Media Owners Refuse To Publish Corruption Stories - Manasseh Azure Goes Wild

Investigative journalist, Manasseh Azure has purported that media owners in Ghana are corrupt.

According to him, journalists have failed to champion the fight against corruption because of the interferences by media owners.

Giving a lecture on the corruption perception index of Ghana, Manasseh Azure blamed media owners for suppressing employees' reports on corrupt officials in the country.

"The corruption that is sinking our society has not spared the media," he posited.

"The reasons the media are failing in their fight against corruption are many but I will mention a few of those I consider to be most important . . . At times, the problem is the media owners who refuse to publish the corruption stories. In 2013, we lost one of the finest journalists in Ghana’s Fourth Republic, Samuel Agyemang of Metro TV. Samuel did a good investigative work on Subah Infosolutions but was stopped from airing it on Metro TV, where he worked. He had to publish it on YouTube and resigned afterward. He later recounted what he went through on Facebook," he further said.

Manasseh Azure said this when delivering a speech at Baah-Wiredu memorial lecture in honor of Ghana’s former Finance Minister the late Kwadwo Baah-Wiredu.

He also accused the Ghana Journalist Association (GJA) of killing the media spirit to fight corruption.

"In 2017, I published an investigative series titled 'Robbing the Assemblies' in which I revealed fraudulent sanitation contracts that had robbed the nation and the assemblies hundreds of millions of cedis. It was this investigation that revealed that a bin liners contract that was supposed to cost 900,000 cedis less than one million cedis was awarded to the Jospong Group for more than 64 million cedis. This investigation resulted in the cancellation of a 74 million-dollar contract. However, not many in the media were enthused that I had gone back to the Zoomlion stable after first visiting it in the 2013 GYEEDA Scandal. The Ghana Journalists Association to which I belonged issued a statement against that investigative work, saying I should not destroy a Ghanaian business.
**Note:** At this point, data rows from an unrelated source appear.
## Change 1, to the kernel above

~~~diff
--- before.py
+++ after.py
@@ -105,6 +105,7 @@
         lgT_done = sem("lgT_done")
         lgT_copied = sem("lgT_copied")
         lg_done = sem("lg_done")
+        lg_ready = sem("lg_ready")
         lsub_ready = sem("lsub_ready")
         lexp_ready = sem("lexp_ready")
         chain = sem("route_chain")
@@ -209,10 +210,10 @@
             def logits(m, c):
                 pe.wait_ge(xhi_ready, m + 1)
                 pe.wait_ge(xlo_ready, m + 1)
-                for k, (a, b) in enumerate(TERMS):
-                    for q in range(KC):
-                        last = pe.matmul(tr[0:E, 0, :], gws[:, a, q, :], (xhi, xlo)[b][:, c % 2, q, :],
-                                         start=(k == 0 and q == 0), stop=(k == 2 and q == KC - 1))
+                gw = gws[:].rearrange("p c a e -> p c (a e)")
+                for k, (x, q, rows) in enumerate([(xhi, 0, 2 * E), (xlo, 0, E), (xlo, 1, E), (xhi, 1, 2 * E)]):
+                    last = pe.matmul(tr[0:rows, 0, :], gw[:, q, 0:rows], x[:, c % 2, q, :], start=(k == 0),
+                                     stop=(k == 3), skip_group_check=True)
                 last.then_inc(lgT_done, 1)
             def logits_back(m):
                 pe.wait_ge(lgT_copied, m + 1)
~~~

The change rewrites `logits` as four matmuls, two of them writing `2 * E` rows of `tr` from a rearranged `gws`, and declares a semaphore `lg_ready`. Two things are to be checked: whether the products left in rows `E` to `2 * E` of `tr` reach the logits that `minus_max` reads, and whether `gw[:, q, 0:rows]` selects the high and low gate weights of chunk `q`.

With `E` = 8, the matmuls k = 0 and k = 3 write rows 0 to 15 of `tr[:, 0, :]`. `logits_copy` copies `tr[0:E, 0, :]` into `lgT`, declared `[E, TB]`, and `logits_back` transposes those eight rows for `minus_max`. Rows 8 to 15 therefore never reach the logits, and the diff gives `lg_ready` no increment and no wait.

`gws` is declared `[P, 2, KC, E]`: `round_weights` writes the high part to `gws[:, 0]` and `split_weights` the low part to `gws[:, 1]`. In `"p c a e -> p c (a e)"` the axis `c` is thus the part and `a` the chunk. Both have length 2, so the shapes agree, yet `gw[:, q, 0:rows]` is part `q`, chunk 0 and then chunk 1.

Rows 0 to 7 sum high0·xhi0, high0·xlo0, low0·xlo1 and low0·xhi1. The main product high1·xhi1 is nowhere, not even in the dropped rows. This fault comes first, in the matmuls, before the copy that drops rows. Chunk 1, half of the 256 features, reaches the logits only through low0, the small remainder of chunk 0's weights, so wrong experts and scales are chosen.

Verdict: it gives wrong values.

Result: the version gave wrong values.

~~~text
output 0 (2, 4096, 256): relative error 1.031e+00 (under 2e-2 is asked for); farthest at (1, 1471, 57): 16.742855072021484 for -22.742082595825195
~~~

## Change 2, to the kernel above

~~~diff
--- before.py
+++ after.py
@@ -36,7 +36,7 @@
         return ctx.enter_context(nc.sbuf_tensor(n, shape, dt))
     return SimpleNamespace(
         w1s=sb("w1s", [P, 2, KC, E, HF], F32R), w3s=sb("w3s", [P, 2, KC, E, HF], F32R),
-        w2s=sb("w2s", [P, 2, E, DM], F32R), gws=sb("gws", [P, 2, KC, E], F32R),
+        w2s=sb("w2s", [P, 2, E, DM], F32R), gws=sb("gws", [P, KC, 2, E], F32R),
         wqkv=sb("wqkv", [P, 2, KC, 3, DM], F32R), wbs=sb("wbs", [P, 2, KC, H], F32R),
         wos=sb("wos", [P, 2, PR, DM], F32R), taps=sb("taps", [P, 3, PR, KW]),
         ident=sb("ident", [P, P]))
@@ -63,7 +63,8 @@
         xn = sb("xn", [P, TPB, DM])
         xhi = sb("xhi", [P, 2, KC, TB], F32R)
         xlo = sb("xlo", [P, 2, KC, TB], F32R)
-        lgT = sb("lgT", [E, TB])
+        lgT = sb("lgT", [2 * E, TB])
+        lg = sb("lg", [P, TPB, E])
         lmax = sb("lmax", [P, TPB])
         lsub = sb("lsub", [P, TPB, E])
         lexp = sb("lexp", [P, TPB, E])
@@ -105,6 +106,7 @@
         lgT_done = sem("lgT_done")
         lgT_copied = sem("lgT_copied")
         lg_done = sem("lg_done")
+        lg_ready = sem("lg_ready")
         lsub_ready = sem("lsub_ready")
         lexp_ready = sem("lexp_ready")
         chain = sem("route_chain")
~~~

"The most disturbing part of it was that the GJA did not state a single ethical breach in that investigation. The morning after that press statement, there was a call from Zoomlion to one of my colleagues at Joy FM, where I worked, asking him to table the GJA press statement for discussion on the Super Morning Show. Joy FM did not do it but the GJA’s support for Zoomlion against its own member made the front pages of many newspapers and enjoyed enormous reviews. It took the anti-corruption civil society organisations and the Media Foundation for West Africa to come to my defense."

Azure added that another body hindering the work of journalists to clamp down on corruption is the journalists themselves.

"Any journalist who wants to fight corruption in Ghana would soon realise that their fiercest opponents are their fellow journalists, who for one reason or the other would fight on the side of the those stealing from the state. Distinguished guests, ladies and gentlemen, another reason the media have not been strong in the fight against corruption is the lack of protection for investigative or anti-corruption journalists.

"Whoever engages in the fight against corruption takes on a dangerous venture, whether the person is a journalist, politician, or a civil society activist. The threat facing investigative journalists in Ghana is enormous. It has always been there but it has heightened in the past four years because the body language of the Akufo-Addo administration is that of viciousness and intolerance. I have never felt so unsafe as a journalist and many of my colleagues share safety concerns because of recent events."

"But the media must not give up. Journalists fighting corruption cannot give up because institutions of state have generally failed to do their work and it will be disastrous if the media sleep on their hallowed constitutional mandate. I believe the media remains our main hope in the fight against corruption. State institutions that are mandated to fight corruption have generally failed us," he however charged journalists.